Saturday, July 4, 2009

Still raining? That's okay becasue we're jamming!

Okay, it is STILL raining!! This is week five of nothing but rain. Thank goodness for the 2 hours of sunshine that we got for our 4th of July BBQ. Hopefully this rain is not wreaking havoc on your garden! Blight can become a big problem when it is so wet.
This is a picture of this years blight that I found in the MOFGA news letter.

It seems that this year in particular there is a very nasty case of blight going around. If you see any signs of slimy, moldy, black spots on any leaves, stems or fruit, immediately pull up the plant without touching any plants around it, put it in a trash bag, throw it in the garbage (NOT the compost) and wash your hands! There is little you can do to prevent blight in this kind of weather, but it is a good rule of thumb to try to stay out of the garden when it is wet... if at all possible!
On the agenda today was to put up some Strawberry Jam! One of the benefits of farming is that there is always something to eat. To ensure that we eat during the winter, we do a lot of canning, drying and freezing of fruits and vegetables. I thought I would give a canning primer using strawberry jam since it is so darn easy!

Here is a picture of some of the items you should have ready before you begin.

Look for an aluminum canner at any farm store, or even Renys (if you're in Maine). I bought one that would just fit pint jars because it was cheaper... I wish I had the bigger one now! Wide mouth quart jars would be perfect for pickled beets and canned whole tomatoes.

From left to right, the items are, plenty of clean towels, more clean jars then you think you will need, new jar lids, a canner with a basket, jar tongs and a magnetic wand. The thing that I am missing in this picture is a jar funnel. You can get the tongs, wand and funnel in a package together just about anywhere you can get jars. Also you will need the screw bands for the jar lids.

Tips for successful jamming!

Read through the instructions carefully. I use the recipe that I find in the box of pectin, but you can use whatever recipe you want. Just make sure that you follow a recipe. My favorite canning book is Ball Complete Book of Home Preserving by Judi Kingry and Lauren Devine. You can find it on for about $15. It has all kinds of unique hot water bath canning recipes.

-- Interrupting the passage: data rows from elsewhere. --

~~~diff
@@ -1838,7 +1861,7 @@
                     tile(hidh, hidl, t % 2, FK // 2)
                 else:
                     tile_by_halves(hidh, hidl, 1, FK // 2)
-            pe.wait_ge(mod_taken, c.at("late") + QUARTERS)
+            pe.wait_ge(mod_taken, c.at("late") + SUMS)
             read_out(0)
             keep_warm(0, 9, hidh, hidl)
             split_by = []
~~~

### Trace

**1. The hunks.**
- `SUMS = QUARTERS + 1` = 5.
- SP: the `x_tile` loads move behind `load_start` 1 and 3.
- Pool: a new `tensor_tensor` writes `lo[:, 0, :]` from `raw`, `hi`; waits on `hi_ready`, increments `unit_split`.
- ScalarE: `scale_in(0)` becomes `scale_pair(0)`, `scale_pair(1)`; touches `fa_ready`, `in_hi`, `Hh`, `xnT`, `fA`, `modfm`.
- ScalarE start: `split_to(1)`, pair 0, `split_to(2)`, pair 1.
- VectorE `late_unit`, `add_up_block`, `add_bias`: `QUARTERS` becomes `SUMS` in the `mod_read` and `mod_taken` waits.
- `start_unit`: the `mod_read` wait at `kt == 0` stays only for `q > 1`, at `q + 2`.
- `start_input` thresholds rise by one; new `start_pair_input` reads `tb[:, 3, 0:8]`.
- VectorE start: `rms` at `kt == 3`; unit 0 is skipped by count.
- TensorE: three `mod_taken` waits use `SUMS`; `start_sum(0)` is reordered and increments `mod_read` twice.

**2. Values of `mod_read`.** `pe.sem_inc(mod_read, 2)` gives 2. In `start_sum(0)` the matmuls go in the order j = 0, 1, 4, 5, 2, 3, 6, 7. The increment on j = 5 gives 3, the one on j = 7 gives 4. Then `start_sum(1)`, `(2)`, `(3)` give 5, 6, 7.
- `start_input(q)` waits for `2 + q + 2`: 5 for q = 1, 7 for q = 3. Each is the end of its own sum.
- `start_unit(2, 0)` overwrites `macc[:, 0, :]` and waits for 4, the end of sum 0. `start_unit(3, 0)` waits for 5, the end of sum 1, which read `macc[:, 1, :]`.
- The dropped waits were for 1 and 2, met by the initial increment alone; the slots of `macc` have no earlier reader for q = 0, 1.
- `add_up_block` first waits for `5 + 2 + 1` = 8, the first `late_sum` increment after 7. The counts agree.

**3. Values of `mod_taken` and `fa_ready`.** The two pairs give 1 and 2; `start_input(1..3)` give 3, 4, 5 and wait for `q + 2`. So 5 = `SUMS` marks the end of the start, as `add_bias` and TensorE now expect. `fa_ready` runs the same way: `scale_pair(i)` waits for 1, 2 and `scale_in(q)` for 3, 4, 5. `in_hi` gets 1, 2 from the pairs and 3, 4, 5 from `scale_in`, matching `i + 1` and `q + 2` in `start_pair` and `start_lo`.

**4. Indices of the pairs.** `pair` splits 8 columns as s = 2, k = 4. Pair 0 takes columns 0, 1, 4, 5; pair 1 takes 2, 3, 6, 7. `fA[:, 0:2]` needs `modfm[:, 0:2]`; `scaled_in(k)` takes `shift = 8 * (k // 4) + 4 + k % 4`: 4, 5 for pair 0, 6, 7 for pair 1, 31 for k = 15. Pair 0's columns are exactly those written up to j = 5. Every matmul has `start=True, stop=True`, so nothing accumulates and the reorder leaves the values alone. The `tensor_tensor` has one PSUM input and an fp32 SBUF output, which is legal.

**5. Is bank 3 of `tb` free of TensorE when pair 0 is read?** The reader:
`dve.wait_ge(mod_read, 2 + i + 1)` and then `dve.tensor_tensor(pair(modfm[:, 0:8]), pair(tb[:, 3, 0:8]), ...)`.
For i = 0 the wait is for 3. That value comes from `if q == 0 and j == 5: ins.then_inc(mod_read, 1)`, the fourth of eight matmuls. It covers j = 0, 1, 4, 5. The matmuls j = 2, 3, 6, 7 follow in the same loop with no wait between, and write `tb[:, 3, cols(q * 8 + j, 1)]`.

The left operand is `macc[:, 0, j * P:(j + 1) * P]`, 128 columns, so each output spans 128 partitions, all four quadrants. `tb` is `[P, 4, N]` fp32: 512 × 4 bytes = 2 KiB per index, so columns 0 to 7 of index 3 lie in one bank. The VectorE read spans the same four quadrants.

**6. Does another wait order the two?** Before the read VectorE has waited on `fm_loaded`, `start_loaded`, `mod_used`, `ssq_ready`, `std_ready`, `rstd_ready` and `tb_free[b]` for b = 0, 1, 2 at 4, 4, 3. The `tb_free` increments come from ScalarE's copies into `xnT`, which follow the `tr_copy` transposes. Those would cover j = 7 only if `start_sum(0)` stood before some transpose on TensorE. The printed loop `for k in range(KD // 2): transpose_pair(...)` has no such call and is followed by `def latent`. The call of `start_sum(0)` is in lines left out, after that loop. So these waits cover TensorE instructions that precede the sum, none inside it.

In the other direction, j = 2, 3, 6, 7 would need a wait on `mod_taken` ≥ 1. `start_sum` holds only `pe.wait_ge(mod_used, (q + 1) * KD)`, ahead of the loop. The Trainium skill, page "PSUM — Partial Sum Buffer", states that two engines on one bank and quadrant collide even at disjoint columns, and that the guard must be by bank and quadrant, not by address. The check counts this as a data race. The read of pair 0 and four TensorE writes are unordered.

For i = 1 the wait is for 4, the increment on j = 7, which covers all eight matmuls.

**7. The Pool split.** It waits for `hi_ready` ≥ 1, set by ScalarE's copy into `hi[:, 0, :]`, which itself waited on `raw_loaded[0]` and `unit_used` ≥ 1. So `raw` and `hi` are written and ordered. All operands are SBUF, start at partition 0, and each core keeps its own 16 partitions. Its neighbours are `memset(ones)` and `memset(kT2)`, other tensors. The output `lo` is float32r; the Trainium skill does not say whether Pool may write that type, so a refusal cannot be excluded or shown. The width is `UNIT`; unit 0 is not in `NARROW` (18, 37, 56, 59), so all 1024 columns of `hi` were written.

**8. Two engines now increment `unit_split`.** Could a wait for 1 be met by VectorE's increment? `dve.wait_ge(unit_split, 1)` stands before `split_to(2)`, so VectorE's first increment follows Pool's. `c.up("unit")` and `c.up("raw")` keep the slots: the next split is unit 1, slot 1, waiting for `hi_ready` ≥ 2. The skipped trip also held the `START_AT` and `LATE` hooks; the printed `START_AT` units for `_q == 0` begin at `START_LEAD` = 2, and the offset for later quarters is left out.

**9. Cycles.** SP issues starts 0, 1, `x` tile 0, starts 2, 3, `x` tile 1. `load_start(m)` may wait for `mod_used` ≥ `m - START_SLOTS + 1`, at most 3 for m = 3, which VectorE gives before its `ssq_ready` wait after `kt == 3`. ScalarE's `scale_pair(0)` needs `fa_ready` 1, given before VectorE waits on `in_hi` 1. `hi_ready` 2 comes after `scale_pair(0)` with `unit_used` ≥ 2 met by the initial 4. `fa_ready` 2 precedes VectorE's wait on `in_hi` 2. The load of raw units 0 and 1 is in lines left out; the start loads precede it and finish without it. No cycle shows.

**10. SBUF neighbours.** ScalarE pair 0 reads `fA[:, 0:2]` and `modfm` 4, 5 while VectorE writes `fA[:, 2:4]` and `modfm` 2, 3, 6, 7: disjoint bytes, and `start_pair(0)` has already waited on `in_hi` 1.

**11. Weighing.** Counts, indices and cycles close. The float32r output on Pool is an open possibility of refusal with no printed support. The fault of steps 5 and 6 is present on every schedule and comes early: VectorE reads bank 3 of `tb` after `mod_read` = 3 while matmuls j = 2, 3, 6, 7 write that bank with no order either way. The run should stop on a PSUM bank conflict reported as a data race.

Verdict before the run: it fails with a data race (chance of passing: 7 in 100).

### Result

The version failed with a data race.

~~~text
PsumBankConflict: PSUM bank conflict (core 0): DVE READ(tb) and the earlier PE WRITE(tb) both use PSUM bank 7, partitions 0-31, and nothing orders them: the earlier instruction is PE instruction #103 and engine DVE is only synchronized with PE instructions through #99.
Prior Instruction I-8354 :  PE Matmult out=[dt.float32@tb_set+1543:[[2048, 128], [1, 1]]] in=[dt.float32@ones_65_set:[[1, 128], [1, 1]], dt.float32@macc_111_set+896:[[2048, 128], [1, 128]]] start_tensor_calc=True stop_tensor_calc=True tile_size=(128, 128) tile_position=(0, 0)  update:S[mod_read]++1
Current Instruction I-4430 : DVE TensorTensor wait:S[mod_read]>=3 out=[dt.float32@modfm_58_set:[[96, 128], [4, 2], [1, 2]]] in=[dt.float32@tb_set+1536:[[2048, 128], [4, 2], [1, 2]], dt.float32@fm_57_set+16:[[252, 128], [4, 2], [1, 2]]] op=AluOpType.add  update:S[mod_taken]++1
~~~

After reading the recipe and instructions carefully, get all of the equipment and ingredients that you will need together before you start. This will make jamming so much easier.

Start with a very clean kitchen, because when you are done jamming, your kitchen will be sticky mess with lots of big sticky dishes and rags piled up. You will just get frustrated if there is extra stuff in the way.

Measure all of your ingredients out EXACTLY. If the measurements are not exact, your jam will not "set up". This means that you will have strawberry sauce rather than strawberry jam. It happens to us all at one point or another.

Keep some butter and a clean knife handy. If your jam starts to get to foamy at any point, stir a little dab of butter into the hot jam mixture, the foaming will subside. This is the same trick that people use when boiling down sap to make maple syrup in the spring... pretty clever!

Always sanitize more jars than you think you will need. It is such a pain to realize that you need another jar when you're almost done!

Strawberry Jam

This recipe would be most helpful for first time canners. You probably don't need all of this info if you are an avid canner. I have lots of pretty pictures, but for some reason they won't load, so I will have to try again later...
This recipe makes about 8 cups of Strawberry Jam.


2.5 quarts strawberries

7 cups of sugar

1 package of powdered pectin such as "Sure Jell"

Thoroughly wash and destem the strawberries. Cut off any soft parts of the berries.

To sanitize the jars, fill the canner about 3/4 full of water. Cover and bring to a boil over high heat. Using the jar tongs, place 10 half pint jelly jars into the water, cover, and let the water boil for 1 to 5 minutes.

Use tongs to carefully lift the jars from the water, place upside down on clean towel and set aside until ready to use. You can use a dishwasher to sanitize your jars instead of boiling them. Just run them through the dishwasher ahead of time, leave them in the dishwasher until you're ready to use them. If you do this, you will want to fill the canner about 3/4 full of water, cover and bring to a boil. Remove from heat. leave the cover on, and move to the back of the stove where it won't be spilled. This way the water is hot when you are ready to begin canning.

Mash the strawberries 1 cup at a time using a potato masher. Measure EXACTLY 5 cups of berries using a measuring cup made for wet ingredients into a large pot. Set aside. Put the excess strawberries in the refrigerator. Using a measuring cup for dry ingredients, measure EXACTLY 7 cups of sugar, using the straight edge of the back of a knife to scrape off the extra sugar in the measuring cup, into a bowl. Set aside.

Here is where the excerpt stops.